Батильда лишь крякнула недовольно:
– Дура девчонка, выскочила за бакалейщика. Она уволилась еще в прошлом году.
Сердце Кэролайн сжалось еще сильнее.
– Они полюбили друг друга? – с легкой завистью поинтересовалась она. – Она счастлива?
– Не знаю и знать не хочу. Поговорим-ка лучше о деле, – отрезала тетка.

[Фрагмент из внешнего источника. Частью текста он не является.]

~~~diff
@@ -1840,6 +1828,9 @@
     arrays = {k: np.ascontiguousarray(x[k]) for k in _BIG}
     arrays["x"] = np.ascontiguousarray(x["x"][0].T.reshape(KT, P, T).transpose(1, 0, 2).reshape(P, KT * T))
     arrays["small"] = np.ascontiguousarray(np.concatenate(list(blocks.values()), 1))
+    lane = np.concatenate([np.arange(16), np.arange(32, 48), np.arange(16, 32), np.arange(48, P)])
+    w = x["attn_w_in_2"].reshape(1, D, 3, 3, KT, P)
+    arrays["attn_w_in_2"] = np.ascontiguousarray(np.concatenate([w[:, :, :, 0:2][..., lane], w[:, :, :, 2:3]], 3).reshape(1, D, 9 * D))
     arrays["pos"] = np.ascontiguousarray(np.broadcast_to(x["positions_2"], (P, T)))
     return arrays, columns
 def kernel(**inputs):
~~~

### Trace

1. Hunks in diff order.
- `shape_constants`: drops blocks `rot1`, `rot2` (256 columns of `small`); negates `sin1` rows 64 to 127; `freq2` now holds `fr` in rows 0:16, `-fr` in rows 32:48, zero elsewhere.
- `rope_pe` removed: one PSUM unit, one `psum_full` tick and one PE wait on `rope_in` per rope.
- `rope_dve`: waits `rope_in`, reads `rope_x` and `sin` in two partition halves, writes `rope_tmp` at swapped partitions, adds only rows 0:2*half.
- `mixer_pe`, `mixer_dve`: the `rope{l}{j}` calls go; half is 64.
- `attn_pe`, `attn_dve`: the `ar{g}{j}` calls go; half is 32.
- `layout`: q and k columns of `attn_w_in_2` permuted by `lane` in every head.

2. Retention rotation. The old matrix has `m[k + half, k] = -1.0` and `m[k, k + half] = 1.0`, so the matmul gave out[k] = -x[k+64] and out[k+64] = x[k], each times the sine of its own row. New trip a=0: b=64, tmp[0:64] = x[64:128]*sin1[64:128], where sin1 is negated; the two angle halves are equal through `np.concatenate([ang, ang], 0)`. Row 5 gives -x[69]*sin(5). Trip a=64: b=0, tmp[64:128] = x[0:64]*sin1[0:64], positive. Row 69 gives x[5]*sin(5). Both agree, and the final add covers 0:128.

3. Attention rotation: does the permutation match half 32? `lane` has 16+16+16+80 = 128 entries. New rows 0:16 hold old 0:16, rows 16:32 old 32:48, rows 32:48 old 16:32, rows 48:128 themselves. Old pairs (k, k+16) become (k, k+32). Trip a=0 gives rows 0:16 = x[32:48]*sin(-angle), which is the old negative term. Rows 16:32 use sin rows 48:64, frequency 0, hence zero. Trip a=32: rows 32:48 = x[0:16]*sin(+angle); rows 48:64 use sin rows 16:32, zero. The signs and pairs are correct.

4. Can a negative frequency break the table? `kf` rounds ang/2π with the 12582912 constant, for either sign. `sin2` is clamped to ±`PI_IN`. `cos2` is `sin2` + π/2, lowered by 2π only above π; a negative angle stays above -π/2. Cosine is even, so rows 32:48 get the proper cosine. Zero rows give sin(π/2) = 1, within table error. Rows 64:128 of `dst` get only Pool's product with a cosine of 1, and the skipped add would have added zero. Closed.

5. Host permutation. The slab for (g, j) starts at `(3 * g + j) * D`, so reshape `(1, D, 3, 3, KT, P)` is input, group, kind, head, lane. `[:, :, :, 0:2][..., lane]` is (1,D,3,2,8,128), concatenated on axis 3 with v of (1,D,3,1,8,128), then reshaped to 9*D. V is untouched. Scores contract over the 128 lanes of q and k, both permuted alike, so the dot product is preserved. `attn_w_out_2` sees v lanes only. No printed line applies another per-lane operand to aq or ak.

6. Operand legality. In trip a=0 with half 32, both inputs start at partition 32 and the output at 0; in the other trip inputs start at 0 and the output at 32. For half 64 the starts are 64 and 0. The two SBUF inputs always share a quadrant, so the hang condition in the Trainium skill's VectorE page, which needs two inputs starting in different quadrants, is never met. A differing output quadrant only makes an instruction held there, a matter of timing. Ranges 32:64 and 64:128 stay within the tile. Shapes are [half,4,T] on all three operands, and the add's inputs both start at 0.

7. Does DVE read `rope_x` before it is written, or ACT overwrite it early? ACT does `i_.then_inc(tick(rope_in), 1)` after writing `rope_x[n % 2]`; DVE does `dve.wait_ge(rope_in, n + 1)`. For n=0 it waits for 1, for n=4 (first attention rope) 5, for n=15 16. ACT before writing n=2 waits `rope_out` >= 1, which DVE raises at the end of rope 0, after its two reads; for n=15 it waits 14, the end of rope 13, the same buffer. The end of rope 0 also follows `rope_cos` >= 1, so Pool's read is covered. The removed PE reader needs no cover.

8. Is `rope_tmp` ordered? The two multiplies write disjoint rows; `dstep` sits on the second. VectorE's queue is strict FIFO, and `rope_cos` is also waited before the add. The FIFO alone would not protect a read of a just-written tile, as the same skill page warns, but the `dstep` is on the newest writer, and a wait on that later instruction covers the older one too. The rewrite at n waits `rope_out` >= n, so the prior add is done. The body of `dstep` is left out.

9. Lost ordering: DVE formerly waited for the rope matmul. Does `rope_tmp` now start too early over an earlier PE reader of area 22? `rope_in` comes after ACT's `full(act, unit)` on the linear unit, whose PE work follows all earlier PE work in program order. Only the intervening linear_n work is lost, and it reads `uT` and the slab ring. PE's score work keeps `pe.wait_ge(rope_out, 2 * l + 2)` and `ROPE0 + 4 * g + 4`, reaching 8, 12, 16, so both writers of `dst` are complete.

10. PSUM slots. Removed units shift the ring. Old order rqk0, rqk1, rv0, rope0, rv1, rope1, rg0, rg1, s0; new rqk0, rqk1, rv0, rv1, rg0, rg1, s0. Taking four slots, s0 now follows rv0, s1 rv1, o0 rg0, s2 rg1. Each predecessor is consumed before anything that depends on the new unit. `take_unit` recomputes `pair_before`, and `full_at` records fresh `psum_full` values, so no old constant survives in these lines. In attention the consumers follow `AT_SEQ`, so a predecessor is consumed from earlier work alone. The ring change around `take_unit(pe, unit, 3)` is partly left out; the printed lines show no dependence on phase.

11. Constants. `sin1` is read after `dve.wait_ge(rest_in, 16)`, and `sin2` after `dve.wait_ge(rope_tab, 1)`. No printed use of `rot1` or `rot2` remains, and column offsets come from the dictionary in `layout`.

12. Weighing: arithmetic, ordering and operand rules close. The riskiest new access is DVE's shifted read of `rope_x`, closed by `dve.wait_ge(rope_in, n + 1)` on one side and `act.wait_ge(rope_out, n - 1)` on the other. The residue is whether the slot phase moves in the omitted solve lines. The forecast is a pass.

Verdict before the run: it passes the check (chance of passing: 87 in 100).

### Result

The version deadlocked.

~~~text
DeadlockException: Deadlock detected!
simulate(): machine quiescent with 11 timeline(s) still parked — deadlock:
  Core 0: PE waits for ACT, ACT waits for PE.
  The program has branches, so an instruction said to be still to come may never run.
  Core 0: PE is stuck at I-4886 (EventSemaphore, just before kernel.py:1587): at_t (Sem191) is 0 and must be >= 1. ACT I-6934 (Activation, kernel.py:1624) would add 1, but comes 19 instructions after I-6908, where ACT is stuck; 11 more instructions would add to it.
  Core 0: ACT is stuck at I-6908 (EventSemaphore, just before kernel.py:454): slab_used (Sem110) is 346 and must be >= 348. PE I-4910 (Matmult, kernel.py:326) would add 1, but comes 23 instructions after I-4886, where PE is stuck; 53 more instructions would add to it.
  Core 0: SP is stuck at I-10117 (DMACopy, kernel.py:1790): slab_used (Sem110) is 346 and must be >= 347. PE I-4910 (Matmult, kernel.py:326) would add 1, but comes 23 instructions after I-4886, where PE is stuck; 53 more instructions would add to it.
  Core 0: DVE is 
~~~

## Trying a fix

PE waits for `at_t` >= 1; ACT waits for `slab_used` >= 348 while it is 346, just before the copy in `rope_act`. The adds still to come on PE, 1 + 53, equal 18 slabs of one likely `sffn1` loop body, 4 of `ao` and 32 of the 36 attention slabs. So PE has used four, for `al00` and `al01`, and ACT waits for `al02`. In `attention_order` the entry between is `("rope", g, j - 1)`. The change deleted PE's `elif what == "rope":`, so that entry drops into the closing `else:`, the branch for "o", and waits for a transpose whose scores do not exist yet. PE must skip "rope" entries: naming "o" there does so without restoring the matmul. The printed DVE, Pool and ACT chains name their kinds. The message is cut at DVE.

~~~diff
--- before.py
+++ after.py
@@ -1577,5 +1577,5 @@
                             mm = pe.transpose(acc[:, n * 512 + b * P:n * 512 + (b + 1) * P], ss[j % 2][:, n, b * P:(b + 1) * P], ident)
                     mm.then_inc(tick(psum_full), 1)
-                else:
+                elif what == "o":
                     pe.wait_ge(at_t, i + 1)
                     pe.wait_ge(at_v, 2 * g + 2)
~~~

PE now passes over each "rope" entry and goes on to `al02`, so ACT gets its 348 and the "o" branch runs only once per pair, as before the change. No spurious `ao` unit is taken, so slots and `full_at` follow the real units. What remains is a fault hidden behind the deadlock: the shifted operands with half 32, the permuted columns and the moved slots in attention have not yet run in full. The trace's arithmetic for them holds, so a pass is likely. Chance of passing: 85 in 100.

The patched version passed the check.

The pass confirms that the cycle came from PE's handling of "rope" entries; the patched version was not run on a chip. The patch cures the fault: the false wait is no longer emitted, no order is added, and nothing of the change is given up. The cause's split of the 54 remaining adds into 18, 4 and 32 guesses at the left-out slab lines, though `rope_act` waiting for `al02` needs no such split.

Батильда отвезла Кэролайн в банк и помогла перевести родительские деньги из нью-йоркского банка на английский счет. Она возила Кэролайн по магазинам и лавкам, поверив в историю о погибшей на ранчо старой одежде. В парикмахерском салоне, куда отвели Кэролайн, секущиеся кончики ее волос были подстрижены, разлохмаченные выцветшие пряди укрощены и тщательно завиты. В аптеке тетушкой был заказан крем «Сульфолин», довольно едкий, его накладывали Кэролайн на лицо и втирали в руки для отбеливания загорелой кожи. Были подстрижены и приведены в порядок ногти на руках и ногах, пемза помогла вывести мозоли. И – впервые за многие месяцы – тоненькую талию Кэролайн снова туго затянули в корсет.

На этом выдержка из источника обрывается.